= District health authority =

Local health authority in England and Wales

District health authorities (DHAs) were National Health Service (NHS) administrative organisations set up in England and Wales in 1982 by the Health Services Act 1980. They replaced area health authorities (AHAs) and were responsible to an upper tier of regional health authorities (RHAs). Both the district and regional health authorities were abolished in 1996 as a result of the Health Authorities Act 1995.

==History==
A Royal Commission on the National Health Service was established in 1975 and published its report in July 1979. It heard complaints that the AHAs created under the National Health Service Reorganisation Act 1973 added an extra and unnecessary tier of management.

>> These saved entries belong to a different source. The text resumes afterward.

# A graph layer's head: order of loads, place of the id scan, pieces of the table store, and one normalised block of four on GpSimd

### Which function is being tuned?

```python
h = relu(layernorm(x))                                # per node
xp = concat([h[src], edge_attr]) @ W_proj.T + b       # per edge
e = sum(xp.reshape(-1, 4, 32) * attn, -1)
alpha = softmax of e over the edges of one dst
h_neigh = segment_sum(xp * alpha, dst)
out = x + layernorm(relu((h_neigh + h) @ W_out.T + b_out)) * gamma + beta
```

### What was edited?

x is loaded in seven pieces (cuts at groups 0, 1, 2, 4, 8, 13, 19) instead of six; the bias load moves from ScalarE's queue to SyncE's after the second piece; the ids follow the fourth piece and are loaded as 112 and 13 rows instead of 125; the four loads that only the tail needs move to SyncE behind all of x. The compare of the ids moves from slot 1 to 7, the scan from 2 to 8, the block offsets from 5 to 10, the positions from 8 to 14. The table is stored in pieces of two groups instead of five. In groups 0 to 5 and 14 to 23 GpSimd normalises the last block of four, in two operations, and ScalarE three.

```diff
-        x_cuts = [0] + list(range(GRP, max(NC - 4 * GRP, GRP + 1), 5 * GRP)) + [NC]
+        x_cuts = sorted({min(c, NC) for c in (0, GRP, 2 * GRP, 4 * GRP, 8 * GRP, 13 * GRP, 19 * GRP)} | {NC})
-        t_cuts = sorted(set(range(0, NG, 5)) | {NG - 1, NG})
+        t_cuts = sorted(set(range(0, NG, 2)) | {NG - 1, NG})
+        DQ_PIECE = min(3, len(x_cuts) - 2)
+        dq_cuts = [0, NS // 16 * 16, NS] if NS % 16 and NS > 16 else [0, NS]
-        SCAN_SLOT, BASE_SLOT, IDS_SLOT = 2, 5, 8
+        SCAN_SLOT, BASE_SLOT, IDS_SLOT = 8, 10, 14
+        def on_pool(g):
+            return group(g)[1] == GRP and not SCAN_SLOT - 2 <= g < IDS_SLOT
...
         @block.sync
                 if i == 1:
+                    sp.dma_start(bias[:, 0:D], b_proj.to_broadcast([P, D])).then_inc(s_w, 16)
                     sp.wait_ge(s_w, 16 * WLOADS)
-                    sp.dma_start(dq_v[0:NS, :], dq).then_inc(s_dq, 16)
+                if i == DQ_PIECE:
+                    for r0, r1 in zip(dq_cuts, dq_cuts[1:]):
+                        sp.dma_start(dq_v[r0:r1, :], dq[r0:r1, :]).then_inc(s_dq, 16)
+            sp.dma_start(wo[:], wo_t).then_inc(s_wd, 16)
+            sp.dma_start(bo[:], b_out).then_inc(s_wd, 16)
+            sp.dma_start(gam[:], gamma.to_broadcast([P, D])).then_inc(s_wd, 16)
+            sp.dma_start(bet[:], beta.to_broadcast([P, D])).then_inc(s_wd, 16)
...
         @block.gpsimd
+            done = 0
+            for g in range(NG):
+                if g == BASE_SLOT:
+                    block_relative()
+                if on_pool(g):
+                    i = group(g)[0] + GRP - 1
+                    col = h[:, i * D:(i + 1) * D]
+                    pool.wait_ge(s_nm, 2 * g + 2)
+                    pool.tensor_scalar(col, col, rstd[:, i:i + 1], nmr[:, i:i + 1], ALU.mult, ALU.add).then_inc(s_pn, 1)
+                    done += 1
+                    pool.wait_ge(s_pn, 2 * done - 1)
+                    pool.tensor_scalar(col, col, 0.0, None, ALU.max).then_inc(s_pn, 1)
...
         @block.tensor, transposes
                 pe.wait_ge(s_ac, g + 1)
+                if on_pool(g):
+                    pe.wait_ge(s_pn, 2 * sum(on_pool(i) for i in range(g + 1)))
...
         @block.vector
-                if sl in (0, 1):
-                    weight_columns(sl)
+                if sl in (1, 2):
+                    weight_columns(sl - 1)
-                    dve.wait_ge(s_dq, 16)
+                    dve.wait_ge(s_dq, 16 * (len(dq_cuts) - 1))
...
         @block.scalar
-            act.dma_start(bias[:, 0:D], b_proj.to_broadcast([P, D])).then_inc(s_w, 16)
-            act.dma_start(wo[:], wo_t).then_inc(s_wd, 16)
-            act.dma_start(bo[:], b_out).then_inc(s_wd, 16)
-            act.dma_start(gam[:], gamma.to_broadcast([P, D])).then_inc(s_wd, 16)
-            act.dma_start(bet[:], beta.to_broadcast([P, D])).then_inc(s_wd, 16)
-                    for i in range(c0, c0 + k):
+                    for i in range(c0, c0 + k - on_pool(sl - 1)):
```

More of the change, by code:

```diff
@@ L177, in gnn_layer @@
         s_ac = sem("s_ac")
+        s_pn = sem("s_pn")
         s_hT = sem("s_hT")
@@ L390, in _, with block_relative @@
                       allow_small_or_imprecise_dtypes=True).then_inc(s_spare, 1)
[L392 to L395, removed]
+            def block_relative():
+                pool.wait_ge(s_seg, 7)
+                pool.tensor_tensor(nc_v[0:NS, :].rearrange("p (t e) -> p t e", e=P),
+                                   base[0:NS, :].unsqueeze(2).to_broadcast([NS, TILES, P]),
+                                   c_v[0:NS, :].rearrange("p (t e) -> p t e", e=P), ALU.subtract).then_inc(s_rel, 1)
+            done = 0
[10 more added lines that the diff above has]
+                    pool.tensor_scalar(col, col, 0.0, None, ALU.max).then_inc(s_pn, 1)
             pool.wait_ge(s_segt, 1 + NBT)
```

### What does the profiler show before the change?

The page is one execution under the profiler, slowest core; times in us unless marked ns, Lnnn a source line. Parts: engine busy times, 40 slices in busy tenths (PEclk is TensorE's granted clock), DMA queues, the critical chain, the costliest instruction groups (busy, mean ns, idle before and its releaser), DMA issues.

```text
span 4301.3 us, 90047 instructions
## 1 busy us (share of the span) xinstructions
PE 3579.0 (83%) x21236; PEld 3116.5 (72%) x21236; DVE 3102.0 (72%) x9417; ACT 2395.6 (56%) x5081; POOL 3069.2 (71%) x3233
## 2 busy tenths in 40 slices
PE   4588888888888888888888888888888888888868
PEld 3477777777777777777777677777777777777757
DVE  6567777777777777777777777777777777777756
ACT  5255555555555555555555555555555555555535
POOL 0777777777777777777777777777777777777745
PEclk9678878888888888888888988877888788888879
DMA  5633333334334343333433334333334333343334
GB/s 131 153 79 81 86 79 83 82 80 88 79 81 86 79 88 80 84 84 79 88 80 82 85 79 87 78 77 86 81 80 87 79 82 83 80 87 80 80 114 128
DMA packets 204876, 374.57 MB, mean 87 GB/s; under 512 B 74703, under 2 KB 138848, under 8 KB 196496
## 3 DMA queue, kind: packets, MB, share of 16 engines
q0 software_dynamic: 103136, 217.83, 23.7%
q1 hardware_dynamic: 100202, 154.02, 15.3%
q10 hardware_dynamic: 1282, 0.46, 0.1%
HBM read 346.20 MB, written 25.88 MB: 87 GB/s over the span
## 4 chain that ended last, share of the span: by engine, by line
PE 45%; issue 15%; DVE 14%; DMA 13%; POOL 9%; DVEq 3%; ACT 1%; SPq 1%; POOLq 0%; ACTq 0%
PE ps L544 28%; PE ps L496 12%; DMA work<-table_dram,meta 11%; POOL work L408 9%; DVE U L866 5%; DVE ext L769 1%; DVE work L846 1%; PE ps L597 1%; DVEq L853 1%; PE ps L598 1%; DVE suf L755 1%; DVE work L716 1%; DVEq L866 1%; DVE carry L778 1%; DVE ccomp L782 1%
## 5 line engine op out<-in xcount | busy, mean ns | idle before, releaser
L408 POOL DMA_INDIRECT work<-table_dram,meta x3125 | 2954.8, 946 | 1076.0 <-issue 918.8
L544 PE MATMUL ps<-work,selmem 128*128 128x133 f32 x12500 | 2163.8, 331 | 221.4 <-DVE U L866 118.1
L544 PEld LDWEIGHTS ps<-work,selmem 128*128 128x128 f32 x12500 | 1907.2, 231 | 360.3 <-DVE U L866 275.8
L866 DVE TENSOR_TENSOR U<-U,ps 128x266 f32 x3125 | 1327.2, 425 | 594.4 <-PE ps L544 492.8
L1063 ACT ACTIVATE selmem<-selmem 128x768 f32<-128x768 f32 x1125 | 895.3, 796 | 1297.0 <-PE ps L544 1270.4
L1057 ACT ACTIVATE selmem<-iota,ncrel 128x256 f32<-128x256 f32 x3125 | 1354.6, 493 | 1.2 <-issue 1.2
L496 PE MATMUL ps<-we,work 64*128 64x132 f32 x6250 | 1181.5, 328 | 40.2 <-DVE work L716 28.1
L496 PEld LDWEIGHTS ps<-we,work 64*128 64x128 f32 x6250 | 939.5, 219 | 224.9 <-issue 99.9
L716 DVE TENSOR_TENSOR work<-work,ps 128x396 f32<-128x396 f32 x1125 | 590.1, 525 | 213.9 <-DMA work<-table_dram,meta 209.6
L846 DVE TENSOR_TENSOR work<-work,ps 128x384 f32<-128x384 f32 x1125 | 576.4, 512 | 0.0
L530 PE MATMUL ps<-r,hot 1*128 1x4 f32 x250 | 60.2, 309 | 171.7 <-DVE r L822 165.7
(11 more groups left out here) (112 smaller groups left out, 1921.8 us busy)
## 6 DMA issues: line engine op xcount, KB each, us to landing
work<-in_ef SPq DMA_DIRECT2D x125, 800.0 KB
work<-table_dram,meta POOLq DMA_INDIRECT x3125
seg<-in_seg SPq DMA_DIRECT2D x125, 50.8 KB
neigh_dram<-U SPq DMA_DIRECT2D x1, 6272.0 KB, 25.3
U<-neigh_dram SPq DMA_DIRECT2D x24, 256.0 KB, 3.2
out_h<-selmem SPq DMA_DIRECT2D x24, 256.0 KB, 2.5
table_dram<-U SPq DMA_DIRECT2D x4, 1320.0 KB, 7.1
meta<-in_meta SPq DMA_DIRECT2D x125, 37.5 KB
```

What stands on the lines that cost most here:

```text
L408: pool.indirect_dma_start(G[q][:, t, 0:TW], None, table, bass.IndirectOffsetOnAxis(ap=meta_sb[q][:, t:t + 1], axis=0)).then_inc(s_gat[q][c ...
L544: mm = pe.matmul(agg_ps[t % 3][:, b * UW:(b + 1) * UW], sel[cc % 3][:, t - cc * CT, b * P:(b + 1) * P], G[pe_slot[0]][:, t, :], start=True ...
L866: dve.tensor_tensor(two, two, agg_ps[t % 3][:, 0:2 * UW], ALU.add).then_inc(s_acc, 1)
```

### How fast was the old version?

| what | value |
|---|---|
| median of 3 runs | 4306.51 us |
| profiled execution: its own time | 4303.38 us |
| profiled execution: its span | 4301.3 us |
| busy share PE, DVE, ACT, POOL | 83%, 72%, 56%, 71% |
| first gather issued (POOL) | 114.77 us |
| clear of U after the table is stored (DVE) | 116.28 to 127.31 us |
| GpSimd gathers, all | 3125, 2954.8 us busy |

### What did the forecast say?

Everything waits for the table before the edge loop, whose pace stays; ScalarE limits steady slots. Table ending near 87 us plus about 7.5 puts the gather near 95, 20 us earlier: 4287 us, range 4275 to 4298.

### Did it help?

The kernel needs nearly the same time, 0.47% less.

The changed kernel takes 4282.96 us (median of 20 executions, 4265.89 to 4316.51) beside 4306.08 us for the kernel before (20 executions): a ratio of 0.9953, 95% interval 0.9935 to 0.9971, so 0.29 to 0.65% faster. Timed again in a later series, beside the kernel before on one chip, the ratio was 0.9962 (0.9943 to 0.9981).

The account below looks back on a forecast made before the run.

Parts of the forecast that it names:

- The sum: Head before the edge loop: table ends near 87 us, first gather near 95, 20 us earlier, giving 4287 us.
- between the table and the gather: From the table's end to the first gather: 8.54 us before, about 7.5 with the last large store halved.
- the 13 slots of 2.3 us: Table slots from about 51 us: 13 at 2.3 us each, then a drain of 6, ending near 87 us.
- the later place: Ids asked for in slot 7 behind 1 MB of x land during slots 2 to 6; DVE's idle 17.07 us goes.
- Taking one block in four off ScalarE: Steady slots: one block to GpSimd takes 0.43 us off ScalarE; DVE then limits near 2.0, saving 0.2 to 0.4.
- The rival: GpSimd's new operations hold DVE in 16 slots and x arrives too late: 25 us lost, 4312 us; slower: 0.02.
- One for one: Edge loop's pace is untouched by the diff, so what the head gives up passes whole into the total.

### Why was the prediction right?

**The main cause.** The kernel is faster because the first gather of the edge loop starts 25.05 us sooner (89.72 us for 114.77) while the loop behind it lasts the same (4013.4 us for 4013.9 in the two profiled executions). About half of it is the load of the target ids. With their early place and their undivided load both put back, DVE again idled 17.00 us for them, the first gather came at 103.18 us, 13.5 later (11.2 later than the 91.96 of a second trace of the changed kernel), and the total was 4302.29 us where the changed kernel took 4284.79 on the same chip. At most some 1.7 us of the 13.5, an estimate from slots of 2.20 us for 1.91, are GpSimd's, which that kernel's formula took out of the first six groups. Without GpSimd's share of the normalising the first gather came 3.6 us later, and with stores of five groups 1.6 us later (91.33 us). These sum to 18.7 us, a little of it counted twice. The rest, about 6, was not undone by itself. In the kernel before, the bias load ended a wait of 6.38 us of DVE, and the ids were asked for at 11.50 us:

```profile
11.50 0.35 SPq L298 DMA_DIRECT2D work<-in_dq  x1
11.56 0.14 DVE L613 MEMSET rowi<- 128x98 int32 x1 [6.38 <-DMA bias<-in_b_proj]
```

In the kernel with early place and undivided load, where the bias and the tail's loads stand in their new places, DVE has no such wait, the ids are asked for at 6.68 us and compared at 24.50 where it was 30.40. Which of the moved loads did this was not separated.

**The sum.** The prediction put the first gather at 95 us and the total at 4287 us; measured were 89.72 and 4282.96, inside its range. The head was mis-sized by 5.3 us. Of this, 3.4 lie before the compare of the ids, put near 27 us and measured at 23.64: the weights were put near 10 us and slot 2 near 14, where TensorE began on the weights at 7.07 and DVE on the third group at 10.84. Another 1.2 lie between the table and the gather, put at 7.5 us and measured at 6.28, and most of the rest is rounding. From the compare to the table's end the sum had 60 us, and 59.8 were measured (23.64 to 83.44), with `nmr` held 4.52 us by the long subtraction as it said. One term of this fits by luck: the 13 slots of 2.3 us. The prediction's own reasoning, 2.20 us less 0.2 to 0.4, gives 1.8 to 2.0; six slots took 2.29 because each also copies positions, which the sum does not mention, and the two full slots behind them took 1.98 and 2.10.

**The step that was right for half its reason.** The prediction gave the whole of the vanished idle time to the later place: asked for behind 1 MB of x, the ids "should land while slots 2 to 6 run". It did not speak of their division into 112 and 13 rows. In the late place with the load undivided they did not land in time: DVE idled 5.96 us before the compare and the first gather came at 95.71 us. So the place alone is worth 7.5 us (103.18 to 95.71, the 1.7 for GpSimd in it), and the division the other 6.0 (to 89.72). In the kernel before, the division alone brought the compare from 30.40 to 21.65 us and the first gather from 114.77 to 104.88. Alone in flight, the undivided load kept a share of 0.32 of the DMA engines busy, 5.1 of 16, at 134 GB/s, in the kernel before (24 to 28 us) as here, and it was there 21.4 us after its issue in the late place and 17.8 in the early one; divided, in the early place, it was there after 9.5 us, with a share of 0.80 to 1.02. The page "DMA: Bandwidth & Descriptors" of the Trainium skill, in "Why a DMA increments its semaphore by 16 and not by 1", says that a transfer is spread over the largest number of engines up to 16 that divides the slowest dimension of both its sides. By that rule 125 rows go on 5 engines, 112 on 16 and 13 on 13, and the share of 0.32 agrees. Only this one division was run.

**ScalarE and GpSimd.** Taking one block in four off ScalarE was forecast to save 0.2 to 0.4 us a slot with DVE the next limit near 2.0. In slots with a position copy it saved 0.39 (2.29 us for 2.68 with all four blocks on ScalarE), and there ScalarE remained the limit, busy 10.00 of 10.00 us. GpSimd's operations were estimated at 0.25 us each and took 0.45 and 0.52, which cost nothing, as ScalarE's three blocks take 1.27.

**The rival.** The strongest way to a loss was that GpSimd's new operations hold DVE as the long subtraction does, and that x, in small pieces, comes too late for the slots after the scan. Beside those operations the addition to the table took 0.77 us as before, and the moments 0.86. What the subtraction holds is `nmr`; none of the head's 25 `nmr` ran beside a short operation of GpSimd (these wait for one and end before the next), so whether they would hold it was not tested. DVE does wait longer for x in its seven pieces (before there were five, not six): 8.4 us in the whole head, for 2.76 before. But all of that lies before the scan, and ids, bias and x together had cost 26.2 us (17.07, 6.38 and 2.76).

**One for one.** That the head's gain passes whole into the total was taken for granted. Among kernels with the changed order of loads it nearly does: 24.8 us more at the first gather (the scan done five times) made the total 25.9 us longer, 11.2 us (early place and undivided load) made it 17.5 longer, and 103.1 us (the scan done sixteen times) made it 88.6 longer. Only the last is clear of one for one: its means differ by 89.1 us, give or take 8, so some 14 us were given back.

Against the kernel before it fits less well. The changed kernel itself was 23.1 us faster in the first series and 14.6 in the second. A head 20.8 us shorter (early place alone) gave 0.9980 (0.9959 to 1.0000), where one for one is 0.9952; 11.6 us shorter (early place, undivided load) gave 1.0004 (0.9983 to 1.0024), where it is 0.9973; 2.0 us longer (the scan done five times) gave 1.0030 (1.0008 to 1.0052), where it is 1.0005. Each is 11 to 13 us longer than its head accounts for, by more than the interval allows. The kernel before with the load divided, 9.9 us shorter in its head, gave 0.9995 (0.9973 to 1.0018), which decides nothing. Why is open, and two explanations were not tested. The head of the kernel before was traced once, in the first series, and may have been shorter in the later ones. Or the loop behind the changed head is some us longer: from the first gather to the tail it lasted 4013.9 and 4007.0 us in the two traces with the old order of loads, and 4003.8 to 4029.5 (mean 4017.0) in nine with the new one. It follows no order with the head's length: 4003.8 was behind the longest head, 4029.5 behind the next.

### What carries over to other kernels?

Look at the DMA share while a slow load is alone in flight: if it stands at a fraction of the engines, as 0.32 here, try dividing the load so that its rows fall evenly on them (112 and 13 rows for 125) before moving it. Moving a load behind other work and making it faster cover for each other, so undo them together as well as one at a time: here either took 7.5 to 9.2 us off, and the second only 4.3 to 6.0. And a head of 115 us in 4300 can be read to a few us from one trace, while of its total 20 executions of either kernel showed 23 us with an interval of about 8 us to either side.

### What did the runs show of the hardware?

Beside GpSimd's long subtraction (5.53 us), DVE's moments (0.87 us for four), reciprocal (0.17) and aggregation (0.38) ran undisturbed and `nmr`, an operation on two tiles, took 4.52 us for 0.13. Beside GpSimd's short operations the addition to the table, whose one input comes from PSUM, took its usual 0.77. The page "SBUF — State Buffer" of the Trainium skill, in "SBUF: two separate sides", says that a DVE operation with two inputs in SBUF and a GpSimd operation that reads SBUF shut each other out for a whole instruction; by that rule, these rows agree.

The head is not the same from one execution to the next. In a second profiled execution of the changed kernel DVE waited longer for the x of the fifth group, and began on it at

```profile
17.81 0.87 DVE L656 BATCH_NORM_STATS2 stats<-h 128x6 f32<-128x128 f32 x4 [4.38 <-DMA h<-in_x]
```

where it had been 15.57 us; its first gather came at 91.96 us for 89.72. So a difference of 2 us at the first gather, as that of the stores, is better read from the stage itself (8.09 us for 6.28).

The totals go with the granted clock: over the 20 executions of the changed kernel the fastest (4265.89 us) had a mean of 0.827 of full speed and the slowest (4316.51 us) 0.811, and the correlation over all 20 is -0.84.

Although the 1973 Act had established a two-tier system of AHAs and RHAs, there was, in effect, a third lower administrative tier as the work of hospital management was done at district general hospital level.

The 'Patients First' consultation document was published in December 1979 which largely agreed with recommendations made by the Royal Commission to reduce the number of administrative tiers. In 1982, the 90 AHAs were abolished and replaced by 192 DHAs under the Health Services Act 1980, but the RHAs remained. DHAs were established centred on district hospitals, and not necessarily aligned to local authority boundaries as the 90 AHAs had been.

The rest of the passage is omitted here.